From the data below, retype exactly the lines starting with the one that contains "1. The hunks" and ending with the one that contains "- Pool: ctx_hi[1]", both included.
-------------------------
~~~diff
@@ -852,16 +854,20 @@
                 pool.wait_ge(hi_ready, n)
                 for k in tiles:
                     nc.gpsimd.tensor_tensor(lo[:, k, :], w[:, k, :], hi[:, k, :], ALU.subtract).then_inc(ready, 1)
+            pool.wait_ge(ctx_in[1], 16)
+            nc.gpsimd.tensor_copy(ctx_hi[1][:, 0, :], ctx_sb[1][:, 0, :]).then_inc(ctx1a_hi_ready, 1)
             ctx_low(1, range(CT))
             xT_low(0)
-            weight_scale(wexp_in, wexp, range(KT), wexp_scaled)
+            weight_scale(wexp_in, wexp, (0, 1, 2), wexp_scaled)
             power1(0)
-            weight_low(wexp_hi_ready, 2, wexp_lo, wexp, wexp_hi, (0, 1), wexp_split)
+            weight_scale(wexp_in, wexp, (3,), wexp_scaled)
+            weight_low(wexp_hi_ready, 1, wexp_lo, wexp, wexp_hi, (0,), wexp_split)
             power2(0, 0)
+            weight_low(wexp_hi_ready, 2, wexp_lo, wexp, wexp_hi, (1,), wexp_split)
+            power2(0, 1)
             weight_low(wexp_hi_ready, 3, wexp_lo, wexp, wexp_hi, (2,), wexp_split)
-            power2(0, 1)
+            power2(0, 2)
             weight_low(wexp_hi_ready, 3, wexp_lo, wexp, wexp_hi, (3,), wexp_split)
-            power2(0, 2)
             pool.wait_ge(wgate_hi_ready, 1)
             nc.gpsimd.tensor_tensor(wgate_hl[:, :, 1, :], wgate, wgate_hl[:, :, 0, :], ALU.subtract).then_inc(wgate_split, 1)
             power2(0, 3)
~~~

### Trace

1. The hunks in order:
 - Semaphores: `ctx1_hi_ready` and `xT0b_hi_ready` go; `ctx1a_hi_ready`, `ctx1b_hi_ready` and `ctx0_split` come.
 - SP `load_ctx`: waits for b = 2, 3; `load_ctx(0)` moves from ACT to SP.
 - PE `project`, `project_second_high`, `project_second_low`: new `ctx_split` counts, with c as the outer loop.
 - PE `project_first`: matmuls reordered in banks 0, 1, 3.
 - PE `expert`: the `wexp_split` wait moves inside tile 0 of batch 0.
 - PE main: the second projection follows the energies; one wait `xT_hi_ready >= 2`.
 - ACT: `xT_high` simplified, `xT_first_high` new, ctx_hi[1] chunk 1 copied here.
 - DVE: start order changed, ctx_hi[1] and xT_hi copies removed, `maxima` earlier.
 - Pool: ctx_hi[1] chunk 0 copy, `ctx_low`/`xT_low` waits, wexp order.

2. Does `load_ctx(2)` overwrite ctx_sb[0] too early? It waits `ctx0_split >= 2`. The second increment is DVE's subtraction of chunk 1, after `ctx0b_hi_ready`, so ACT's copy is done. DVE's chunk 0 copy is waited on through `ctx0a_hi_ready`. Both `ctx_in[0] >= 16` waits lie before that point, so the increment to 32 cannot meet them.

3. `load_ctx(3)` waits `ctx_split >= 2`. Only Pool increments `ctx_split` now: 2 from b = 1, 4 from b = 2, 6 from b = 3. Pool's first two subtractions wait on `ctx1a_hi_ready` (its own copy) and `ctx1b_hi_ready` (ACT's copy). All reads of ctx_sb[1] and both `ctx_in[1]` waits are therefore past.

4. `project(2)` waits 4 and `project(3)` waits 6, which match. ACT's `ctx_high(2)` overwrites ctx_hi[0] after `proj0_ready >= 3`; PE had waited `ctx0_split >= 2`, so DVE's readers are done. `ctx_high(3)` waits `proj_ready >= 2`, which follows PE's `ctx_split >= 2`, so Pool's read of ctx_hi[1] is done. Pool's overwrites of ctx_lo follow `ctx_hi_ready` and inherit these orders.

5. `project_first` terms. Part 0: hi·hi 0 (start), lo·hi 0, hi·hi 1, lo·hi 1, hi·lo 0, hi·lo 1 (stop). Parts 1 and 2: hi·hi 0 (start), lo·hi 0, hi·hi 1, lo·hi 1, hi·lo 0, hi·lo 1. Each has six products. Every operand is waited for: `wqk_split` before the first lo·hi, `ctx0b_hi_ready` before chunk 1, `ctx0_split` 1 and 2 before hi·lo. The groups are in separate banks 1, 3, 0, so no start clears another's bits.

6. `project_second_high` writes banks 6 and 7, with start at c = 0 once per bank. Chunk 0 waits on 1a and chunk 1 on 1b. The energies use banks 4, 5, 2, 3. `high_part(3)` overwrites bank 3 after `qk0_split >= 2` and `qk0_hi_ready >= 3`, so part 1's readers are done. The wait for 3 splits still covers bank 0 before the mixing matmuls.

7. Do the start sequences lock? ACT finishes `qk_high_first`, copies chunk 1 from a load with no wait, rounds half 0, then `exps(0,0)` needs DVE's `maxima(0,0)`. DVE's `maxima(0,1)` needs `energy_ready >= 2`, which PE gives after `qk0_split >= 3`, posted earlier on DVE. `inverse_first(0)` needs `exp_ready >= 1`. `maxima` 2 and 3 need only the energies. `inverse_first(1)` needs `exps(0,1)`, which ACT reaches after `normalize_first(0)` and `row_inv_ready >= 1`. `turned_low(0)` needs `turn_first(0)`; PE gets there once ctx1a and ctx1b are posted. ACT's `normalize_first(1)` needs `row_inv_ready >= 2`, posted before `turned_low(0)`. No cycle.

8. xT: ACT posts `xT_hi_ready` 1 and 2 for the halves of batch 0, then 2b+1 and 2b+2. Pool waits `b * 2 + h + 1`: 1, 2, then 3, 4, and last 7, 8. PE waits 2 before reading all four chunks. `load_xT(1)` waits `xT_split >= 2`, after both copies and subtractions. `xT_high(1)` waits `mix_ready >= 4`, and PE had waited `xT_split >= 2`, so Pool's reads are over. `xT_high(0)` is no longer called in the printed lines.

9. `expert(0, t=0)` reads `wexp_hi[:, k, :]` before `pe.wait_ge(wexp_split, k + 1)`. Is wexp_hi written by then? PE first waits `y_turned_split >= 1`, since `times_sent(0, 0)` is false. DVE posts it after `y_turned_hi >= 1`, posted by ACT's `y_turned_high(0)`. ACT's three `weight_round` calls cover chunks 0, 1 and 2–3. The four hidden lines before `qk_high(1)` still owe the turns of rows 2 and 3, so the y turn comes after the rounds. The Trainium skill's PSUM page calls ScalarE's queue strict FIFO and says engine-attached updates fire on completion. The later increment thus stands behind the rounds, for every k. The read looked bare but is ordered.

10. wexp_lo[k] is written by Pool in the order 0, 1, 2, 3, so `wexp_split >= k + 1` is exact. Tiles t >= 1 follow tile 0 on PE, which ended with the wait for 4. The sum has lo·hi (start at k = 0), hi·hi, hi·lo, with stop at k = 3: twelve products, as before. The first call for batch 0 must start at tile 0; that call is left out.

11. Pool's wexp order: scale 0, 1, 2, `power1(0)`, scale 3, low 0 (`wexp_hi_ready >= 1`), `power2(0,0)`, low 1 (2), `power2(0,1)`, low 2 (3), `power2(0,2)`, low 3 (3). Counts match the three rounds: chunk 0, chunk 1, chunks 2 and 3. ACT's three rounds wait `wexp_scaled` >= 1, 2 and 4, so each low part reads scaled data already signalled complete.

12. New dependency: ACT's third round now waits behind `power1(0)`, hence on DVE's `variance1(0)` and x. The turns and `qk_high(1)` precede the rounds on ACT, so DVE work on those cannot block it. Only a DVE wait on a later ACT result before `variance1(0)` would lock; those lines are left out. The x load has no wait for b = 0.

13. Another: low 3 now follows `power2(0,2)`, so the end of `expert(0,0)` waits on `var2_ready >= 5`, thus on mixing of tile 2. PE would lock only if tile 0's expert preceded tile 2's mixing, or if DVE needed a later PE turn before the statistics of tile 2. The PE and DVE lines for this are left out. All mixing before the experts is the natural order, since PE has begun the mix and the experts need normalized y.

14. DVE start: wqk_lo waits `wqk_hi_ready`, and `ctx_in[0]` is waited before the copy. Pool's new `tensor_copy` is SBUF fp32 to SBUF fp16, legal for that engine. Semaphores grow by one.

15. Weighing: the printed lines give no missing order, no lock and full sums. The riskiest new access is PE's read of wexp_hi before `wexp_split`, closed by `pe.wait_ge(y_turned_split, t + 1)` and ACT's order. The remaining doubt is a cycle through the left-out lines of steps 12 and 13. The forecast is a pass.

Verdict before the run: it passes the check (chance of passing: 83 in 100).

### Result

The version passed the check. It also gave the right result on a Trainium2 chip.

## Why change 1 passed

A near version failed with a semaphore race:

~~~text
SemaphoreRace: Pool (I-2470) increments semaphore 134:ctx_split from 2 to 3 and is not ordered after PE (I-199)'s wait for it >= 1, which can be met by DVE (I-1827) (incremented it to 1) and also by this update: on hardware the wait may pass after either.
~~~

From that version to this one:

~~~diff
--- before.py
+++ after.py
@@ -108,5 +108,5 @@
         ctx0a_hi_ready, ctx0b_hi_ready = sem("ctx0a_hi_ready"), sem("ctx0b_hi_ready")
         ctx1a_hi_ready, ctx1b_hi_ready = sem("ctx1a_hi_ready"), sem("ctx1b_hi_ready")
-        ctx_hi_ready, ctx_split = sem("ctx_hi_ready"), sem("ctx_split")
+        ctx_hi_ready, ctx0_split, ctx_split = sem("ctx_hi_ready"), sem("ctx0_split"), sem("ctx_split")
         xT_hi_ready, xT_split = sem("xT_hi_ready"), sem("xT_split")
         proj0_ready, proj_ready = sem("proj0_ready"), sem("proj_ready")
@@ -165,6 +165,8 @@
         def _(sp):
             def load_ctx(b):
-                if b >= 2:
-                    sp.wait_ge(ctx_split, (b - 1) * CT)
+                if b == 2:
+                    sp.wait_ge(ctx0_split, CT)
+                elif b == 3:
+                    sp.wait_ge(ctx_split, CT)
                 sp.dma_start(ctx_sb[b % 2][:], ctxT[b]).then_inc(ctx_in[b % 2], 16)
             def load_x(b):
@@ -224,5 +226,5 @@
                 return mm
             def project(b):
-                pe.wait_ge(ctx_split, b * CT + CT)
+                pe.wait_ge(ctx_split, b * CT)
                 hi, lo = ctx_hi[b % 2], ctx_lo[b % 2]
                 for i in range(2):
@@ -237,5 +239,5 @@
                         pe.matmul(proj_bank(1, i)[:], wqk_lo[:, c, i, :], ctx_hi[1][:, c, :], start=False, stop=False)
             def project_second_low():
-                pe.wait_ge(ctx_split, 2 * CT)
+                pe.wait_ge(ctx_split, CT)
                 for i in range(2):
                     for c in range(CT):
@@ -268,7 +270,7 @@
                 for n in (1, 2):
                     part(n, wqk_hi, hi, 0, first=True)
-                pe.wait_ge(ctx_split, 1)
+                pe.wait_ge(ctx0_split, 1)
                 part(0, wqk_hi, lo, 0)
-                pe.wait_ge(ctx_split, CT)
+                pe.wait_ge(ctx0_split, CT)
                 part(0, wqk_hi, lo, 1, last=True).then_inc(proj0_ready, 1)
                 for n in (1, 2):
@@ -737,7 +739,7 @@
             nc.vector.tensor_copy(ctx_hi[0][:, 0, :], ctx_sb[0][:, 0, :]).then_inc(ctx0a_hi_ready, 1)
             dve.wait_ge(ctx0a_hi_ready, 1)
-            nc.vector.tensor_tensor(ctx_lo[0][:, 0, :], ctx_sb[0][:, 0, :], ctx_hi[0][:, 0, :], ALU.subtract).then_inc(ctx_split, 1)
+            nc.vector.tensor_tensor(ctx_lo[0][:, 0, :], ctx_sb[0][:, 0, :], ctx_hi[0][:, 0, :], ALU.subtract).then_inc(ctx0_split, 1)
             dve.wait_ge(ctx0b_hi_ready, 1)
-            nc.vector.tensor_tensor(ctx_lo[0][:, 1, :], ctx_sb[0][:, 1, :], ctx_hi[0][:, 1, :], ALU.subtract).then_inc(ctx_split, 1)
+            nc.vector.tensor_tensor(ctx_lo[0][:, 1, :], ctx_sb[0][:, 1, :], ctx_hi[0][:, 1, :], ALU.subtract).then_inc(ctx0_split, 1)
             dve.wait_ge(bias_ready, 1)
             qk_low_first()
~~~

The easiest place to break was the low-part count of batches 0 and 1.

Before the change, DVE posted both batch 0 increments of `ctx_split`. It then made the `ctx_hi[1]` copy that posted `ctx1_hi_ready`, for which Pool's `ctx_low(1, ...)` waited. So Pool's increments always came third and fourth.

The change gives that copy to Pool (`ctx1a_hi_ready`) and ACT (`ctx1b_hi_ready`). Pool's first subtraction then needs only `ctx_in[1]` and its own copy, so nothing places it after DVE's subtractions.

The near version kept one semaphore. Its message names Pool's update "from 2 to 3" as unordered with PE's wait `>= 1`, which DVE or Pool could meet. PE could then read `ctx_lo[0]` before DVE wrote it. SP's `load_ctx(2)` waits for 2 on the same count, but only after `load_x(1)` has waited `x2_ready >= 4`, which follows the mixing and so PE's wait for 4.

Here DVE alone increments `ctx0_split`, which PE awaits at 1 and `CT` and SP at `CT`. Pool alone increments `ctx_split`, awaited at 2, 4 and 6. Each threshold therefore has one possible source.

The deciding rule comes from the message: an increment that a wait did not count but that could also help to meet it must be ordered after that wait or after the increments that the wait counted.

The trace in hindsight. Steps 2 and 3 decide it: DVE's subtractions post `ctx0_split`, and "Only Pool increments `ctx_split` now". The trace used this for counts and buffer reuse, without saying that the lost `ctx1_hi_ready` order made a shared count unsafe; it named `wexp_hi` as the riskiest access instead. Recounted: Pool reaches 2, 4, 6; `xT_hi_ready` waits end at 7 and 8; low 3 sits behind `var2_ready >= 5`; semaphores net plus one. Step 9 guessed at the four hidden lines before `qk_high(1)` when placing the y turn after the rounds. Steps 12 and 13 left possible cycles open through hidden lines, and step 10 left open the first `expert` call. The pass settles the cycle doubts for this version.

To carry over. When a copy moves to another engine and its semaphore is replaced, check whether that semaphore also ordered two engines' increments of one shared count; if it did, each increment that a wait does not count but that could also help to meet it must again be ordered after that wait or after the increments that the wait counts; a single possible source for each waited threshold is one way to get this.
-------------------------
# Problem solution
1. The hunks in order:
 - Semaphores: `ctx1_hi_ready` and `xT0b_hi_ready` go; `ctx1a_hi_ready`, `ctx1b_hi_ready` and `ctx0_split` come.
 - SP `load_ctx`: waits for b = 2, 3; `load_ctx(0)` moves from ACT to SP.
 - PE `project`, `project_second_high`, `project_second_low`: new `ctx_split` counts, with c as the outer loop.
 - PE `project_first`: matmuls reordered in banks 0, 1, 3.
 - PE `expert`: the `wexp_split` wait moves inside tile 0 of batch 0.
 - PE main: the second projection follows the energies; one wait `xT_hi_ready >= 2`.
 - ACT: `xT_high` simplified, `xT_first_high` new, ctx_hi[1] chunk 1 copied here.
 - DVE: start order changed, ctx_hi[1] and xT_hi copies removed, `maxima` earlier.
 - Pool: ctx_hi[1] chunk 0 copy, `ctx_low`/`xT_low` waits, wexp order.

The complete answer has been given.